Le dégoût (l.48) peut aussi se penser tout simplement comme un manque de goût (de jugement) de soi. Etre dégoûté de soi c'est, à l'inverse de Montaigne — ce grand goûteur de l'existence, en toute sa profonde et éternelle saveur —, être impuissant à se goûter (sapere, sapiens), se juger, s'évaluer soi-même en toute objectivité et probité. Et pourtant "chacun est éternel à sa place" (Goethe). Cette déficience du jugement de goût non pas sensuel ni esthétique, mais éthique, amène à basculer dans les représentations fantasmatiques de la crainte et de l'espérance face à l'avenir (l.49). Ce mobile passionnel est déraisonnable.

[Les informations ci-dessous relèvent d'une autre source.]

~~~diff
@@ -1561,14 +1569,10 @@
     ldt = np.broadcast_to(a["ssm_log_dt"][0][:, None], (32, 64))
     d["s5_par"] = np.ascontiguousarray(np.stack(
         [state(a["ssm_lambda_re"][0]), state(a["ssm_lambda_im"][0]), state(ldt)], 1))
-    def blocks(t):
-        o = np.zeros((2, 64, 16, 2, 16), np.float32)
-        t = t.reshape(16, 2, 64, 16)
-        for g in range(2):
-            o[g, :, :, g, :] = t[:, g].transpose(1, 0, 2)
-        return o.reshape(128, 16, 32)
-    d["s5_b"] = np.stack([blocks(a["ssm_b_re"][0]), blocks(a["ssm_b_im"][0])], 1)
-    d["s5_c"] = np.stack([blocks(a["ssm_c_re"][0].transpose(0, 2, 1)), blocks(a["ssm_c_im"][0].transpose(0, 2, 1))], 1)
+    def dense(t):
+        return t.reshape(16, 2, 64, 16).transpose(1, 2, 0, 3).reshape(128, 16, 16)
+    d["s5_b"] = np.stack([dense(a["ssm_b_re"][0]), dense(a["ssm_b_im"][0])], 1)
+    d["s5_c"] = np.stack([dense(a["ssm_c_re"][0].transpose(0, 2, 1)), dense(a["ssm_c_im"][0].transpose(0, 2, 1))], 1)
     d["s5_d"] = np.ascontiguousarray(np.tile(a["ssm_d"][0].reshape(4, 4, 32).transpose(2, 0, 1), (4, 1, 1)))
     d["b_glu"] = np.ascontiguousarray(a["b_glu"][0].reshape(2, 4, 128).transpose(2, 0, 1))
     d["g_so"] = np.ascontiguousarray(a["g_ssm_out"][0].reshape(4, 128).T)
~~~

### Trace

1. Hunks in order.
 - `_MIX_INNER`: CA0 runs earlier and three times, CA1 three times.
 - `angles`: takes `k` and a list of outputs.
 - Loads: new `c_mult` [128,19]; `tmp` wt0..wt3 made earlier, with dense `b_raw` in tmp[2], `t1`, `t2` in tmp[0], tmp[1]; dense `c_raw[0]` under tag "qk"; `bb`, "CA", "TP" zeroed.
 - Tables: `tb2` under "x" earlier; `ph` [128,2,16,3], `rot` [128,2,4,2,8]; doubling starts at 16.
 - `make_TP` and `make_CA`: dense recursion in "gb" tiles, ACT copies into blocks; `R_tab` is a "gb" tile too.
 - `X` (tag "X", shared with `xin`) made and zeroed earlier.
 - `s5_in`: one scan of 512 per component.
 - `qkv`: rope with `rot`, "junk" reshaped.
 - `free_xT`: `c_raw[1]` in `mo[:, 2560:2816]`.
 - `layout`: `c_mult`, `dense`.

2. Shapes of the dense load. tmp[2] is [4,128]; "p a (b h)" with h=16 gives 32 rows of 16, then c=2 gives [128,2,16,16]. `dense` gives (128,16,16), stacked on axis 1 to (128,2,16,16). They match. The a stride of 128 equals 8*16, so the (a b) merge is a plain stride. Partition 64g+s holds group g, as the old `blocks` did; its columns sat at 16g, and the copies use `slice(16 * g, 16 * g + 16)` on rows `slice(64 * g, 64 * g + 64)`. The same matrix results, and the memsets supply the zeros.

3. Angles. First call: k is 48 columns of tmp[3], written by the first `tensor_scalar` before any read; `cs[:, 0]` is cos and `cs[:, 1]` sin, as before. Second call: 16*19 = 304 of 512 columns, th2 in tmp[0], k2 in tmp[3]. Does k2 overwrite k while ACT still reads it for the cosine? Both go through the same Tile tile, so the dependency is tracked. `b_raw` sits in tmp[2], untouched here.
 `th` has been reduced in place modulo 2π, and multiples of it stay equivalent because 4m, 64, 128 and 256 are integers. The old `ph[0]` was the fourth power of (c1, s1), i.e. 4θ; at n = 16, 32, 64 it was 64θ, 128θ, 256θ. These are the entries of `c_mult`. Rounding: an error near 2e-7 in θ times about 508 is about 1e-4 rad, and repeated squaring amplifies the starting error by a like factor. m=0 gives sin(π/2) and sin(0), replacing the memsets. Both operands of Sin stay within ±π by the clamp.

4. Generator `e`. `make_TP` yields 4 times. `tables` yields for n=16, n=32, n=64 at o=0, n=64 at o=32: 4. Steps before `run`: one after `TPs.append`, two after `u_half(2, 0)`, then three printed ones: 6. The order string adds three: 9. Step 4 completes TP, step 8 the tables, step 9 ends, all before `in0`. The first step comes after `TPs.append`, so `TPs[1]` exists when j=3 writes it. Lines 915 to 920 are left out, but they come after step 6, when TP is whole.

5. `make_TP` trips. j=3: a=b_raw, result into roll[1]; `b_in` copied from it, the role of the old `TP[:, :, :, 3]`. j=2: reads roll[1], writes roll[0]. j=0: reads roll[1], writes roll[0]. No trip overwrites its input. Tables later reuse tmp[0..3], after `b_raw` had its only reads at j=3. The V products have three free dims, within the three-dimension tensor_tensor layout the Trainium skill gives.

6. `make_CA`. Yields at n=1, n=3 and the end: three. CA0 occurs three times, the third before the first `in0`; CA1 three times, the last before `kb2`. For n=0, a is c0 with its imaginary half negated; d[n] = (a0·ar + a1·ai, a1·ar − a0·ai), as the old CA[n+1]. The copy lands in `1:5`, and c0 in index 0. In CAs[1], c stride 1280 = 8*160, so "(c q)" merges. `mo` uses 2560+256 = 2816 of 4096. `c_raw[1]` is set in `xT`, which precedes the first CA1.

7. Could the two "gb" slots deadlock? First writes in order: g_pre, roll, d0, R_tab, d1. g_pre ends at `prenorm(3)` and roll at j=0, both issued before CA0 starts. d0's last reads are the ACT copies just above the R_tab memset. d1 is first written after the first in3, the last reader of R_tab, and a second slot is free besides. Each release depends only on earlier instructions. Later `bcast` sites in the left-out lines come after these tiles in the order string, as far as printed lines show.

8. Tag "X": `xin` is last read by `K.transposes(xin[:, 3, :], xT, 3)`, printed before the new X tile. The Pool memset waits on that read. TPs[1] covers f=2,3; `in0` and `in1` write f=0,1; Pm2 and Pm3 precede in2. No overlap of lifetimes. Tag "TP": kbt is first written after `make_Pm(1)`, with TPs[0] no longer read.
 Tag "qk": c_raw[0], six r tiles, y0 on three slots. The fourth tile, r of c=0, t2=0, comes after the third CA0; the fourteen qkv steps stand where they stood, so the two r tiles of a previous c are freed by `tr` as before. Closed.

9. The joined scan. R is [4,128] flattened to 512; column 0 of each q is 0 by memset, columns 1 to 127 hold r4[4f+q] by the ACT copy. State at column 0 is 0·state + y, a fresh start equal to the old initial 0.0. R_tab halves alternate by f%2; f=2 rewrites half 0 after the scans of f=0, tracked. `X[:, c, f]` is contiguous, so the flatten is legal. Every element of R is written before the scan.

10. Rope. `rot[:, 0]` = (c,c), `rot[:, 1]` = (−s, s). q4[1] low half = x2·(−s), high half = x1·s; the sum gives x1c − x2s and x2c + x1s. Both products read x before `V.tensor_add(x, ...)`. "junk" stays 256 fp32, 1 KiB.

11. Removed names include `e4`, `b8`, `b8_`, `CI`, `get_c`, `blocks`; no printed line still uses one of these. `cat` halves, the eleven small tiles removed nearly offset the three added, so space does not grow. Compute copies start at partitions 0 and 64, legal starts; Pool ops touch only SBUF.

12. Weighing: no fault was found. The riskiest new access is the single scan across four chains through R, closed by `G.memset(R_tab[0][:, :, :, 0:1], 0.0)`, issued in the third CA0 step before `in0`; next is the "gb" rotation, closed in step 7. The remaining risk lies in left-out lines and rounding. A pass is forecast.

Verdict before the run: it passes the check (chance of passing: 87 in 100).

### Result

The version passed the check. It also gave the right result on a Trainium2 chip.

La profonde subtilité de ce texte de Machiavel nous invite à considérer, donc, que l'usage de la représentation du passé et sa constitution possible en histoire reste problématique, et pour la majeure partie des humains, aporétique. La posologie de la représentation du passé doit être presque médicalement réfléchie. Elle ne doit pas être administrée de la même façon à tous les peuples et dans toutes les circonstances, ce que montrera tout aussi bien Nietzsche dans sa seconde Considération intempestive.

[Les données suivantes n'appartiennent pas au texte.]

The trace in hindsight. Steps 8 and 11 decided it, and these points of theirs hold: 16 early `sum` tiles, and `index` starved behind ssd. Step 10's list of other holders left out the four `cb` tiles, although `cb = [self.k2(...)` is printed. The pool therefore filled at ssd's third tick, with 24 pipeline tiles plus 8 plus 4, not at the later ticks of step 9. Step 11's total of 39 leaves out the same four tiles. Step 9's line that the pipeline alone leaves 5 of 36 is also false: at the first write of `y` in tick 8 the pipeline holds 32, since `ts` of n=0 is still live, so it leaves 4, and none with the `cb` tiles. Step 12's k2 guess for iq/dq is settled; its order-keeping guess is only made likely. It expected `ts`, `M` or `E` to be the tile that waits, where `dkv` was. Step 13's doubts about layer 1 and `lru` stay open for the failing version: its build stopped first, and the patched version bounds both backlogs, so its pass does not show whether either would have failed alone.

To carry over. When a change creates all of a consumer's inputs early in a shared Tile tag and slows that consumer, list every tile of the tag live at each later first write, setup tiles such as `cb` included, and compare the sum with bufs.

En tout état de cause, il est nécessaire pour Machiavel de tenir compte d'une psychologie objective et générale de l'humain, avec ses limites, ses déficiences. La nature même de son jugement sur l'histoire doit être prise dans une évolution historique, individuelle et collective. La doctrine politique et historique du grand Nicolas — politique et histoire sont tout un pour lui — est une doctrine du réalisme et de l'action, à partir du présent de la vie. Il ne s'agit donc jamais de fuir dans la nostalgie et la mélancolie d'un passé illusoire, mais le faire (as-) servir de manière critique à la construction du présent. De même que, dans d'autres textes, il s'agissait de ne jamais céder à la mauvaise foi et à la mauvaise conscience d'une représentation fataliste, à la manière de l'argument paresseux — fatum mahometanum, argos logos. L'image machiavélienne de la construction d'une digue qui arrête pour moitié les coups du sort reste probante et prégnante.

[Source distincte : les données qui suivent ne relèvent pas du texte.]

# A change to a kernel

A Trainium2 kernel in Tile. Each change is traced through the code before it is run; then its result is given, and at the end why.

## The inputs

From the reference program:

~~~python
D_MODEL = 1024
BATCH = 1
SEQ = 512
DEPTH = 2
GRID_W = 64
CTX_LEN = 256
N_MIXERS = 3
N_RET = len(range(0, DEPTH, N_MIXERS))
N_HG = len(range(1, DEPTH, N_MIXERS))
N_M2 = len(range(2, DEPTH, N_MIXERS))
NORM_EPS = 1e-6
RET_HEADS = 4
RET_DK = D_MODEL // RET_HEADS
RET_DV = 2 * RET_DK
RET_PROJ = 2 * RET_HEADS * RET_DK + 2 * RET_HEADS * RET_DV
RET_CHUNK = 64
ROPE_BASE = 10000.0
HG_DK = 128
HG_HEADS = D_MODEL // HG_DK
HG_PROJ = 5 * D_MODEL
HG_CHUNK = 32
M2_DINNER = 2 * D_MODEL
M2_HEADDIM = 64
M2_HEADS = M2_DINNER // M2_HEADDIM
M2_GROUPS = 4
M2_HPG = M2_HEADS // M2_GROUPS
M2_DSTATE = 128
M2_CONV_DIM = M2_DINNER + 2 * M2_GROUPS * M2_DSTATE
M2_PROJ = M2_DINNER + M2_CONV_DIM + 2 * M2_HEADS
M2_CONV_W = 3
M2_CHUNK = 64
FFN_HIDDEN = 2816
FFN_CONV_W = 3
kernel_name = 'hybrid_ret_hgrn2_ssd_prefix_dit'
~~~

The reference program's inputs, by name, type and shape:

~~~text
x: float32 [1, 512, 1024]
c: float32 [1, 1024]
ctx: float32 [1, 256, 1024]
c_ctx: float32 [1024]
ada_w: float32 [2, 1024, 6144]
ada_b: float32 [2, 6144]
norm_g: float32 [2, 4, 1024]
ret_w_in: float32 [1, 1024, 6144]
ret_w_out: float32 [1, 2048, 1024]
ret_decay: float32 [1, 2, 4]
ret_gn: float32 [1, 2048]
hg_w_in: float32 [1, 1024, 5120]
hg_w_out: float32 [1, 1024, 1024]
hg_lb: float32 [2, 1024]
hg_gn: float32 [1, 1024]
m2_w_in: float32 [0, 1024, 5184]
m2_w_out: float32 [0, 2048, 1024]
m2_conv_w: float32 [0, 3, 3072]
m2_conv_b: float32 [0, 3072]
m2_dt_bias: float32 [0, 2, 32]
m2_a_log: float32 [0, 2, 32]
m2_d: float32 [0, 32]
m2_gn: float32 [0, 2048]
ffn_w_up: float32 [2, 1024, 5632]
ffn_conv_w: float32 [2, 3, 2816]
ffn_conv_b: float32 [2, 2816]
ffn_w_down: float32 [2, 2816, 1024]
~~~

Machiavel semble ici nous suggérer par anticipation la profonde pensée de Paul Veyne à la fin de son ouvrage Comment on écrit l'histoire, selon laquelle, d'une part l'histoire ne sera que ce que nous en ferons d'après les documents disponibles, et d'autre part, plus profondément, elle ne sera que ce que les conventions du genre (i.e. la démarche historienne), elles-mêmes soumises à la marche du temps, feront d'elle.
Christophe Steinlein (novembre 2003).